* Task objective
Please return the listing exactly, line for line.

* Data to use
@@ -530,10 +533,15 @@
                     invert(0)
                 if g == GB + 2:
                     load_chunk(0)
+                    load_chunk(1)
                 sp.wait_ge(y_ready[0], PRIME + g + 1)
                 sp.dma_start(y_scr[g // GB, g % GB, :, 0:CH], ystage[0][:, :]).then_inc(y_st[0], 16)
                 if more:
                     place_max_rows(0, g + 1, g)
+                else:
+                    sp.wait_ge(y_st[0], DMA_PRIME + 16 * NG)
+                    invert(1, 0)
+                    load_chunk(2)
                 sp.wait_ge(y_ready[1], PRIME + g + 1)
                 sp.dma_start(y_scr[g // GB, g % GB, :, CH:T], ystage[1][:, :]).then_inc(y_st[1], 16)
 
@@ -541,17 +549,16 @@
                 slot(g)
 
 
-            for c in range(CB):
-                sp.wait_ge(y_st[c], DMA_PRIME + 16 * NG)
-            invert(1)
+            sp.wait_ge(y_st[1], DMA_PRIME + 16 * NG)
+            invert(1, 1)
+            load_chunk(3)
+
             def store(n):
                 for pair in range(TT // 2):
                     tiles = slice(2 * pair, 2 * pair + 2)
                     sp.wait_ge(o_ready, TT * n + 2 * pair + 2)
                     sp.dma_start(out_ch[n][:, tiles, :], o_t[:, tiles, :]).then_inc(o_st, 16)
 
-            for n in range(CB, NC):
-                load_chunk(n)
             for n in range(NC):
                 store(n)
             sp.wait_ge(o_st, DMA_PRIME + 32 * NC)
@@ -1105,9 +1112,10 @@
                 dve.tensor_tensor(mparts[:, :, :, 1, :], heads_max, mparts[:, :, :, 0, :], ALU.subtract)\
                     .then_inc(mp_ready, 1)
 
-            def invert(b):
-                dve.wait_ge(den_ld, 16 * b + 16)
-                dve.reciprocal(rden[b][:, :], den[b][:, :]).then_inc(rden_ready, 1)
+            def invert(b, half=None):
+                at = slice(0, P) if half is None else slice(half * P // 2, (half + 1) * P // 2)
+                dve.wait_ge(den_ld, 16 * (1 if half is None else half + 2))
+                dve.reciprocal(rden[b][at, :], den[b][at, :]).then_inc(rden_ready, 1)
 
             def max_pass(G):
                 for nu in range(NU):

* Response box
@@ -530,10 +533,15 @@
                     invert(0)
                 if g == GB + 2:
                     load_chunk(0)
+                    load_chunk(1)
                 sp.wait_ge(y_ready[0], PRIME + g + 1)
                 sp.dma_start(y_scr[g // GB, g % GB, :, 0:CH], ystage[0][:, :]).then_inc(y_st[0], 16)
                 if more:
                     place_max_rows(0, g + 1, g)
+                else:
+                    sp.wait_ge(y_st[0], DMA_PRIME + 16 * NG)
+                    invert(1, 0)
+                    load_chunk(2)
                 sp.wait_ge(y_ready[1], PRIME + g + 1)
                 sp.dma_start(y_scr[g // GB, g % GB, :, CH:T], ystage[1][:, :]).then_inc(y_st[1], 16)
 
@@ -541,17 +549,16 @@
                 slot(g)
 
 
-            for c in range(CB):
-                sp.wait_ge(y_st[c], DMA_PRIME + 16 * NG)
-            invert(1)
+            sp.wait_ge(y_st[1], DMA_PRIME + 16 * NG)
+            invert(1, 1)
+            load_chunk(3)
+
             def store(n):
                 for pair in range(TT // 2):
                     tiles = slice(2 * pair, 2 * pair + 2)
                     sp.wait_ge(o_ready, TT * n + 2 * pair + 2)
                     sp.dma_start(out_ch[n][:, tiles, :], o_t[:, tiles, :]).then_inc(o_st, 16)
 
-            for n in range(CB, NC):
-                load_chunk(n)
             for n in range(NC):
                 store(n)
             sp.wait_ge(o_st, DMA_PRIME + 32 * NC)
@@ -1105,9 +1112,10 @@
                 dve.tensor_tensor(mparts[:, :, :, 1, :], heads_max, mparts[:, :, :, 0, :], ALU.subtract)\
                     .then_inc(mp_ready, 1)
 
-            def invert(b):
-                dve.wait_ge(den_ld, 16 * b + 16)
-                dve.reciprocal(rden[b][:, :], den[b][:, :]).then_inc(rden_ready, 1)
+            def invert(b, half=None):
+                at = slice(0, P) if half is None else slice(half * P // 2, (half + 1) * P // 2)
+                dve.wait_ge(den_ld, 16 * (1 if half is None else half + 2))
+                dve.reciprocal(rden[b][at, :], den[b][at, :]).then_inc(rden_ready, 1)
 
             def max_pass(G):
                 for nu in range(NU):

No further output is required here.